It’s not often I get my bike out of the shed. It has been slowly seizing up since we moved here. But so have I been (‘seizing up’, that is, not ‘in the shed’). So it was high time I got us both back on the road. Twenty years ago I was a keen and eager cyclist, tackling the hills and valleys of Norfolk with great enthusiasm every Sunday morning. Well, starting mid-morning and finishing at a pub at midday really, but you get the idea. I could cycle 30 kilometres without recourse to medical equipment, despite my high consumption of alcohol and cigarettes.
So last Sunday the bright and sunny weather had me oiling my chain and inflating my tyres and getting back out there. You never forget how to ride a bike, they say. Well that’s true perhaps, but that didn’t make it any easier.
Luckily the road runs downhill from our house, and is very quiet, so the first 250 metres were very easy. Rolling along down the middle of the road, the sun on my face and the noises of the countryside all around it was perfect. The feeling of freedom, and of being a child again, was almost overpowering. I was ready to keep going all day.

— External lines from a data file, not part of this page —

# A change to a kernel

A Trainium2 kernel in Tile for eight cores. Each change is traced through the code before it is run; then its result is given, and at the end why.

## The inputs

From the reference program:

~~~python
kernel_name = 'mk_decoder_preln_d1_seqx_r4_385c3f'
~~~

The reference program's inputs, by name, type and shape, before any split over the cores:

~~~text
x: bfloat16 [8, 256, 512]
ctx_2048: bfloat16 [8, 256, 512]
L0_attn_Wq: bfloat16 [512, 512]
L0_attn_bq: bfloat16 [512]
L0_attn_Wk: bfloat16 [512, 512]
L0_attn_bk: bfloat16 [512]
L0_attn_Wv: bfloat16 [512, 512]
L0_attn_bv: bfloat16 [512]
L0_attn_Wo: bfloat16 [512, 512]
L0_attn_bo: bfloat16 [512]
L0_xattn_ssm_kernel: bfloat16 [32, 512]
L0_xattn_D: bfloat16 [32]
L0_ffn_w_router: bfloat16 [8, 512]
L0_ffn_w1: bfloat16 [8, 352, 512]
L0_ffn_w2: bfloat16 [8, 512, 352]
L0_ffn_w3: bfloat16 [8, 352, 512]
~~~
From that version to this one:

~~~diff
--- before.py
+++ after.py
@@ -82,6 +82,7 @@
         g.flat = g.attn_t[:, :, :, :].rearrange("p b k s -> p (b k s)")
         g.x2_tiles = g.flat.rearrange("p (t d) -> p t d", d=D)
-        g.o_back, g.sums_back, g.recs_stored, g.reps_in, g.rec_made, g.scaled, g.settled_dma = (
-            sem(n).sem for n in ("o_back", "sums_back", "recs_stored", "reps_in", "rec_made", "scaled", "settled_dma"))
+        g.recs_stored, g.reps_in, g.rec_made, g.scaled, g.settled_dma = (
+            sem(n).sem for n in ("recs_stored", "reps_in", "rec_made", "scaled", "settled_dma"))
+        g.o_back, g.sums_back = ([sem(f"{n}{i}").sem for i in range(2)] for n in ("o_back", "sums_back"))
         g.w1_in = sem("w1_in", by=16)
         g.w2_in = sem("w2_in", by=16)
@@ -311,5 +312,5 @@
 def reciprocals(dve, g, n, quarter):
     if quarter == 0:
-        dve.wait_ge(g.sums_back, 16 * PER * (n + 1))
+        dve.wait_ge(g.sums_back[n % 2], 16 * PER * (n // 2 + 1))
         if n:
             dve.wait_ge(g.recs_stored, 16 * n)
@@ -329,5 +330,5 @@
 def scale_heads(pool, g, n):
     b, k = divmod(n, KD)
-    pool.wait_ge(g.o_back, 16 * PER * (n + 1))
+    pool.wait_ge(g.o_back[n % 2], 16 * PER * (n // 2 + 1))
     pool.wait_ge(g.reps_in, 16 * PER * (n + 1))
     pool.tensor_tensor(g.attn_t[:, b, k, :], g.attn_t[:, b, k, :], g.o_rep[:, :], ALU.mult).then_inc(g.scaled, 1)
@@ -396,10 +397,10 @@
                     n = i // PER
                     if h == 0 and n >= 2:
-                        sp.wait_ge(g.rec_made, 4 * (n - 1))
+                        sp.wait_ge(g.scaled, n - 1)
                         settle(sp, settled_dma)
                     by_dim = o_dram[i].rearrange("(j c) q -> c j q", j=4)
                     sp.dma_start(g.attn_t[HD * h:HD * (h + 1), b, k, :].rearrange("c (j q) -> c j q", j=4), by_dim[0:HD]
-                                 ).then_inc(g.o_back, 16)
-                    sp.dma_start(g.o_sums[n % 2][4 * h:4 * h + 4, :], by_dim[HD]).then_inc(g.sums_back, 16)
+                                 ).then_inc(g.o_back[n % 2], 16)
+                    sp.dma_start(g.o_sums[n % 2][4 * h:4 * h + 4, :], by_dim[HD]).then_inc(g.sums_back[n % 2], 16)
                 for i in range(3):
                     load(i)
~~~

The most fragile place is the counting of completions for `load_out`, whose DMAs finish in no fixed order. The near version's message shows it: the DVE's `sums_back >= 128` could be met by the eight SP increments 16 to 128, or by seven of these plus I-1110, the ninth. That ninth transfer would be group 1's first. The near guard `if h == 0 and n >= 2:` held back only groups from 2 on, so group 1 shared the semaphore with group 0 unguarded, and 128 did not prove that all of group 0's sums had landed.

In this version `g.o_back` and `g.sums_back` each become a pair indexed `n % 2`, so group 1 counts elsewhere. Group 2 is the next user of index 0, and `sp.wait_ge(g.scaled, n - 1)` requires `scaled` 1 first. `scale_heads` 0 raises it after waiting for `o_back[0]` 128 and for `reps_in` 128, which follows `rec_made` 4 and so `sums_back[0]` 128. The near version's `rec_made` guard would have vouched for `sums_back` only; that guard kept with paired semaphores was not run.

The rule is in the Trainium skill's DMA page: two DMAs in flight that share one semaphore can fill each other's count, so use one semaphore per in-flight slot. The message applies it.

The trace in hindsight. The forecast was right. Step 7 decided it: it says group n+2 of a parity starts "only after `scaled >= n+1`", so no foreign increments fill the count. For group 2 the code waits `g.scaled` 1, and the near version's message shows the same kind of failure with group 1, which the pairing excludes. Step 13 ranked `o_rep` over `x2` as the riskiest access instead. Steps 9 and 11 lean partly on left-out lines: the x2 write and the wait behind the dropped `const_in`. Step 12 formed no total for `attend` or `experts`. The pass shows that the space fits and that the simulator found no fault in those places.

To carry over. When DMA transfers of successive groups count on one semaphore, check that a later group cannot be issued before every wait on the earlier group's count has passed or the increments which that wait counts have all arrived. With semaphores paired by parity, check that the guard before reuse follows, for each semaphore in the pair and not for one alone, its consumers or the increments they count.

Then a tractor appeared around the corner. It wasn’t driving too fast, or in a dangerous manner, but it startled me enough that I pulled into the edge of the road a bit enthusiastically. The edge of the road was slippery with grit, gravel and water and I zoomed rather dramatically into the ditch at the side of the road. Happily the French like to keep their roadside ditches well trimmed, and to be fair it was a bit like falling on a duvet. But when you reach my age even falling on a duvet at twenty miles an hour is a bit of a shock. I pulled myself out of the ditch in time to hear the tractor driver shouting at me that I should be more careful (he didn’t stop or even slow down), and remembered that I had forgotten the first rule of cycling in the 21st century:
ALWAYS WEAR A CRASH HELMET
I hadn’t, in all honesty, hurt my head or anything else, but after a certain age you become aware of the harm you could do to yourself, even if it doesn’t happen. So I pieced myself back together and returned quietly home, telling myself how lucky I was not to have received a nasty blow on the head that sent me into a vegetative state and required my family to wait on me constantly for the next 40 years.

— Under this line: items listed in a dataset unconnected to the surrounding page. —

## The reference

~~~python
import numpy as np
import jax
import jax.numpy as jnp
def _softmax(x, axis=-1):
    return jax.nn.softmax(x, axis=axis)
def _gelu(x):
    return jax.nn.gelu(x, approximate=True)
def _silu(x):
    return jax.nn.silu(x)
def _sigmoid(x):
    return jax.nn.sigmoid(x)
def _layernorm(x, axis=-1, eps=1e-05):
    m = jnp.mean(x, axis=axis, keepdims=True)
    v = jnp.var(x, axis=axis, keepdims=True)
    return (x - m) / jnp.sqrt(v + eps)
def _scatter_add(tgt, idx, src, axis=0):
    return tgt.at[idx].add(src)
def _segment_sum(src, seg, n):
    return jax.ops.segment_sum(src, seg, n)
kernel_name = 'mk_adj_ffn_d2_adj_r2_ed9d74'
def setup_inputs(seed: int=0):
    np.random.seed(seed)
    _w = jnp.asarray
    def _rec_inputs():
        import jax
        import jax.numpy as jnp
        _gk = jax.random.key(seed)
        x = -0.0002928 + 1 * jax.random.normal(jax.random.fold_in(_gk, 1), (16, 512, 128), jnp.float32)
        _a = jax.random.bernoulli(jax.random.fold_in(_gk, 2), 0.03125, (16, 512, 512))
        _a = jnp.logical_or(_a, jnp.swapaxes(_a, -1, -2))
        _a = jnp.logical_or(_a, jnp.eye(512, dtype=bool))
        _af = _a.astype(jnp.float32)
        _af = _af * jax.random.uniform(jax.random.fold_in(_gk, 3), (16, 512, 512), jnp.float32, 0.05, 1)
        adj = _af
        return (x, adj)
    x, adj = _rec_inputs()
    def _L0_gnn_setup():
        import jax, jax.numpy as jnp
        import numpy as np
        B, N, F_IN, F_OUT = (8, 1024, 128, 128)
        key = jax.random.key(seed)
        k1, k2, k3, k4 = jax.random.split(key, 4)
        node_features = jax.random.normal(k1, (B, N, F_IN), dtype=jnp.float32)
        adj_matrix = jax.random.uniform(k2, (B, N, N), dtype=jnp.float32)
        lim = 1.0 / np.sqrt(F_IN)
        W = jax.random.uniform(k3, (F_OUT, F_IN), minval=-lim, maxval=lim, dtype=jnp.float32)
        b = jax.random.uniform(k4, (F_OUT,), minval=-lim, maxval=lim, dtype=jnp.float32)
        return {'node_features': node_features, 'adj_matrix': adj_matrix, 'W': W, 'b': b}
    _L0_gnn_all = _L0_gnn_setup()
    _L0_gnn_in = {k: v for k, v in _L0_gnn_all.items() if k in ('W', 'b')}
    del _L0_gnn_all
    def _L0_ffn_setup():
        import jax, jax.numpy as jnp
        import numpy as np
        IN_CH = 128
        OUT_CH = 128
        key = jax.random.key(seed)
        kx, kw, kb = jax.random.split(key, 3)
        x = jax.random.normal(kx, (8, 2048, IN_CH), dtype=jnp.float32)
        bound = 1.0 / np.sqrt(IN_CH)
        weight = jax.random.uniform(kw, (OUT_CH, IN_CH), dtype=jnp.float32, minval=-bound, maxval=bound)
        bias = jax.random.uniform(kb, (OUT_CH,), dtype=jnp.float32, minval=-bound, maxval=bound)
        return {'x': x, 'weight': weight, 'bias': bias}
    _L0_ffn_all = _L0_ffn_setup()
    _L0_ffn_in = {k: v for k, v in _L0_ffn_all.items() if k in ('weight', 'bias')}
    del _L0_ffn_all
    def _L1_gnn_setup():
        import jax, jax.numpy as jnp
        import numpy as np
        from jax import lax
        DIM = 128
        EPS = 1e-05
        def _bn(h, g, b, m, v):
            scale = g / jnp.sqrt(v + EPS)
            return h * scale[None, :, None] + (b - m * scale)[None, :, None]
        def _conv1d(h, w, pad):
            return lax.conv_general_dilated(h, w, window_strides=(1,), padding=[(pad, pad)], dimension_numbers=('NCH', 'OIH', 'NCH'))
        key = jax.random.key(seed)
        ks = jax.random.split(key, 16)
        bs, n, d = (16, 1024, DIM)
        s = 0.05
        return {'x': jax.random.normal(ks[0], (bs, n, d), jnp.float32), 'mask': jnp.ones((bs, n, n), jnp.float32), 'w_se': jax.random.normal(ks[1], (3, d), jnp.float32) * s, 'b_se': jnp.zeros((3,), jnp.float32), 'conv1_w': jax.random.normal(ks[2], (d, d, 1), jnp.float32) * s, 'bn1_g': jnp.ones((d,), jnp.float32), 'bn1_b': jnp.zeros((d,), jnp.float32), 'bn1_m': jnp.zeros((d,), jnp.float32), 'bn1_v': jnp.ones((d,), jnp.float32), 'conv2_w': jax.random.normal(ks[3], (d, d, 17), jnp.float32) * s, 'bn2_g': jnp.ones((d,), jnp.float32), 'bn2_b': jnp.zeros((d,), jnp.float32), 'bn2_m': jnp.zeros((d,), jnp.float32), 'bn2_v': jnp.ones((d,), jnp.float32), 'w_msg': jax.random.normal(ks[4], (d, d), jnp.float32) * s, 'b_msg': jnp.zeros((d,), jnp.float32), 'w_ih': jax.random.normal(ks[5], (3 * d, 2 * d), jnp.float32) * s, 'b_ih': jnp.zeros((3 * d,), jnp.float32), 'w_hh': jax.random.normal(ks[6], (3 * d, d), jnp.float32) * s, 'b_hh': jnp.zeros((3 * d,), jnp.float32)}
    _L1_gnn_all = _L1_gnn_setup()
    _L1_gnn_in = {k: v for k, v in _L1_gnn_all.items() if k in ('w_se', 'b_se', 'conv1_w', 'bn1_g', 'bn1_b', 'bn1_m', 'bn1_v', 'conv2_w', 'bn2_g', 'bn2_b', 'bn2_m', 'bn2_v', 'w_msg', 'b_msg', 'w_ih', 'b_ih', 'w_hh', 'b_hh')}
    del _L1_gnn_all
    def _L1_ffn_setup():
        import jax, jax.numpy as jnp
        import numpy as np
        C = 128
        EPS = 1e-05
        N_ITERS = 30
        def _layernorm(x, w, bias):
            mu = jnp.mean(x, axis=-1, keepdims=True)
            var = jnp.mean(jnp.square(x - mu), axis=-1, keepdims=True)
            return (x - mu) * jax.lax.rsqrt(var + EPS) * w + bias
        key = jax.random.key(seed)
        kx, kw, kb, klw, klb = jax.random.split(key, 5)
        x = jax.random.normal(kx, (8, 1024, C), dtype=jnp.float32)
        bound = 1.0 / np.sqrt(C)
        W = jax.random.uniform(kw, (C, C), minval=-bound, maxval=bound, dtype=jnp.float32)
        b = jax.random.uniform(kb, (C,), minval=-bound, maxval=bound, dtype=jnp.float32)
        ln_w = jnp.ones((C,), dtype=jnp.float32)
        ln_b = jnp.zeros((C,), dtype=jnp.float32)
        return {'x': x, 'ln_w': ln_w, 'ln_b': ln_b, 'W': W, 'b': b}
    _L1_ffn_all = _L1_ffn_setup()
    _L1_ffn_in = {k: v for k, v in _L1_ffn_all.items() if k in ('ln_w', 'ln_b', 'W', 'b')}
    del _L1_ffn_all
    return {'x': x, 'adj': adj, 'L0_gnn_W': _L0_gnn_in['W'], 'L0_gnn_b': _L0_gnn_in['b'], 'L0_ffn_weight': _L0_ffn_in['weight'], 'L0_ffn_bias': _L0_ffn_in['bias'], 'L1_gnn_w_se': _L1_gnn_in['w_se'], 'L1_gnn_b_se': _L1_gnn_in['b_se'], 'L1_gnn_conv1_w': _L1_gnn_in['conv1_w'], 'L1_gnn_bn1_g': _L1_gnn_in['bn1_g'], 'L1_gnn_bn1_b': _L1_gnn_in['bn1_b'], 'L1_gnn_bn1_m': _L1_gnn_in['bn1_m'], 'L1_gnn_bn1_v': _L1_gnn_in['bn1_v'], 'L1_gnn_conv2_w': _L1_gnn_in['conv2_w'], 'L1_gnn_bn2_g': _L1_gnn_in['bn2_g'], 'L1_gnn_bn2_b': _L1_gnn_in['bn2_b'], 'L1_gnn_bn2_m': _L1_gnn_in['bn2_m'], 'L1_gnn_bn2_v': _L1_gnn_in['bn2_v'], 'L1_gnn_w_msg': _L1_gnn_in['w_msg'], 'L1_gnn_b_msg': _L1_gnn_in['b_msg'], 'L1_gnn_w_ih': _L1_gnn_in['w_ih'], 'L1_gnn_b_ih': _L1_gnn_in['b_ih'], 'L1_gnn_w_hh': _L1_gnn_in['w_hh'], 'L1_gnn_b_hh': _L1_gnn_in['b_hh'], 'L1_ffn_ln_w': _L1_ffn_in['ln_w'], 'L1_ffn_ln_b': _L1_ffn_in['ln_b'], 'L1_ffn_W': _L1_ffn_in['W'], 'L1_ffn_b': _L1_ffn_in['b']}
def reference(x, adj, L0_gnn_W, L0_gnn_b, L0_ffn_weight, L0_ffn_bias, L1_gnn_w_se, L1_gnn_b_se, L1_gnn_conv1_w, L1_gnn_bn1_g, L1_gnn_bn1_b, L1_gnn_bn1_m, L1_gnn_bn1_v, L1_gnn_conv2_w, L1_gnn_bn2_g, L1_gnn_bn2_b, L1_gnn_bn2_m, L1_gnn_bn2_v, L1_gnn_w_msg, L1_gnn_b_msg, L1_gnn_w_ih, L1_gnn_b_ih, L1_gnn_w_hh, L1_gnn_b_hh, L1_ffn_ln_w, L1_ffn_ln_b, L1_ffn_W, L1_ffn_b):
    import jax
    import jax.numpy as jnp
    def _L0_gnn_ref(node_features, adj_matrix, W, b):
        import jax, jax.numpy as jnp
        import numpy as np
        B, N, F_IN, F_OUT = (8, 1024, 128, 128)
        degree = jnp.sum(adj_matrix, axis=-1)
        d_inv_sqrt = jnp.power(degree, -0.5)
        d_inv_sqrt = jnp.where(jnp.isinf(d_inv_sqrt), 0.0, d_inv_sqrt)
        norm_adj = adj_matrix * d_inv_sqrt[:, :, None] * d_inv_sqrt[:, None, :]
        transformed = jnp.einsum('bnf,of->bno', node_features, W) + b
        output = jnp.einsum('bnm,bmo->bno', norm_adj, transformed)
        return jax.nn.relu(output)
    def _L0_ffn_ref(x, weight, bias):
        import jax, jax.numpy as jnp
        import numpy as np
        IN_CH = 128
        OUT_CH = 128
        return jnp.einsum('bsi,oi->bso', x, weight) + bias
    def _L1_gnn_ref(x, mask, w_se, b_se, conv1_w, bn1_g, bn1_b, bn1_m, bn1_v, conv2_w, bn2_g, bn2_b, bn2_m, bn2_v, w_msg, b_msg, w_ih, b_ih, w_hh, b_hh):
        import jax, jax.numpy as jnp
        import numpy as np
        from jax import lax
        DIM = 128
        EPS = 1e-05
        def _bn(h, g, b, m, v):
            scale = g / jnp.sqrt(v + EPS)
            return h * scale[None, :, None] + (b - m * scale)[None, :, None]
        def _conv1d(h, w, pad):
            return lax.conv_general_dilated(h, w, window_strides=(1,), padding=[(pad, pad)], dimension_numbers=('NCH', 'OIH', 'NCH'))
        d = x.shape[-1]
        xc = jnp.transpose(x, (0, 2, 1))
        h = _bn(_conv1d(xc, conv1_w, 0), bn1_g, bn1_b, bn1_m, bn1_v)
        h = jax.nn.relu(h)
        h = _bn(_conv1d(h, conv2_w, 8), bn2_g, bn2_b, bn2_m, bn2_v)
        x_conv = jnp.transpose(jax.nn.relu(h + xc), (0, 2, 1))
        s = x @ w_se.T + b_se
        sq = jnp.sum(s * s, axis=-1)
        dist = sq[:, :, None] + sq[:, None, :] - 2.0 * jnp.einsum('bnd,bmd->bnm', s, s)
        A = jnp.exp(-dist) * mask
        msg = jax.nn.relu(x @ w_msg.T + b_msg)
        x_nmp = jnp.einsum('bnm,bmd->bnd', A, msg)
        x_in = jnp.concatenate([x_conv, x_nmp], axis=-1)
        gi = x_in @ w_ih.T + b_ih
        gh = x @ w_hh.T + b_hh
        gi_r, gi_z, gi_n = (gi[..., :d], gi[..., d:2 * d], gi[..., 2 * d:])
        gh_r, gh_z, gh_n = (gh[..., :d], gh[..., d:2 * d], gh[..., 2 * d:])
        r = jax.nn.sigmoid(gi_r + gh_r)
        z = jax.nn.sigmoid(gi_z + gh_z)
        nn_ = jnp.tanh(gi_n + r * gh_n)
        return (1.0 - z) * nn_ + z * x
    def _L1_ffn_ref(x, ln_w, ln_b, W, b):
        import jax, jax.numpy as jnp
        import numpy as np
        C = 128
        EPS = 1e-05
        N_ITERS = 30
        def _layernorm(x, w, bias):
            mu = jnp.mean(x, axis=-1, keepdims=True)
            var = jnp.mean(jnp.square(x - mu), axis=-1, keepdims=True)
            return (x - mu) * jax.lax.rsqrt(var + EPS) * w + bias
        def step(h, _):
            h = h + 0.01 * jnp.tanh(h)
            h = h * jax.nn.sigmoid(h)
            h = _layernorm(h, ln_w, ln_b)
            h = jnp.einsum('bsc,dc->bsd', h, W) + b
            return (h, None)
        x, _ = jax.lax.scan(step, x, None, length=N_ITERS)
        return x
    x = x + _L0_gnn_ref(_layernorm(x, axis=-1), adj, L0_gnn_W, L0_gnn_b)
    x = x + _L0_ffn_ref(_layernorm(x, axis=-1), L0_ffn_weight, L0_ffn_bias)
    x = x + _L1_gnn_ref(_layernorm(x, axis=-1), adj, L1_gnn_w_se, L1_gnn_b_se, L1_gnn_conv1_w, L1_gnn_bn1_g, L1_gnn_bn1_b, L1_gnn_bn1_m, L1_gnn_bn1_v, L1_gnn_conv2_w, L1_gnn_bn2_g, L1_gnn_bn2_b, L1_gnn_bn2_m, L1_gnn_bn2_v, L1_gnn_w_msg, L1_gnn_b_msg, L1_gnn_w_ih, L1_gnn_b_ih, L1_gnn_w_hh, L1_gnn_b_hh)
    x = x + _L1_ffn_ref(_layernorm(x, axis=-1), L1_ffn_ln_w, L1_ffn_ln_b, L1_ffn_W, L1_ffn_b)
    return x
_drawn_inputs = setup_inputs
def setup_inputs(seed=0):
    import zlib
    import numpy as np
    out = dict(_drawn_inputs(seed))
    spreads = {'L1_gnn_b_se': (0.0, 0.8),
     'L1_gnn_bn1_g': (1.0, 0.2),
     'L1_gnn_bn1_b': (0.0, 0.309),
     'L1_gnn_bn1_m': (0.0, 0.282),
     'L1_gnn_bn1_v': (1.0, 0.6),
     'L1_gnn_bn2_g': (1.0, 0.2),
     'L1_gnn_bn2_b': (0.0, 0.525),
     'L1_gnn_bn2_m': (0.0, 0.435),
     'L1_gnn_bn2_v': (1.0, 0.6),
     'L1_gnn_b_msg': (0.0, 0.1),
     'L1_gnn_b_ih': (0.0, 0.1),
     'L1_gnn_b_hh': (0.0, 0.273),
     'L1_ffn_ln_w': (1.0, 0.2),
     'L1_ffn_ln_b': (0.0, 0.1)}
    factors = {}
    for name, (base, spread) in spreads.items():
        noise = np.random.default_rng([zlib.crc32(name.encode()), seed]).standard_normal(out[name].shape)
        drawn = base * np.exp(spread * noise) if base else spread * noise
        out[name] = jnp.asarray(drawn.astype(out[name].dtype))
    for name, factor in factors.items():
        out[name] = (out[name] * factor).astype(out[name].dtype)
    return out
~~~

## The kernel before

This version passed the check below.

The small hill I had been rolling down just moments earlier was now too steep for me to cycle back up, so I walked instead, pushing the bike beside me. Mrs Boris was waiting on the terrace, drink in hand, to console me by explaining that both she and our two children had seen the whole thing from the house, asking if I was alright, and so on. Some comfort, I suppose, but I can’t help wondering why they didn’t come running down the road to se if I was alright, rather than sitting on the terrace with a glass of wine in hand.
Perhaps they were also concerned about the possibility of needing to look after me for the next 40 years?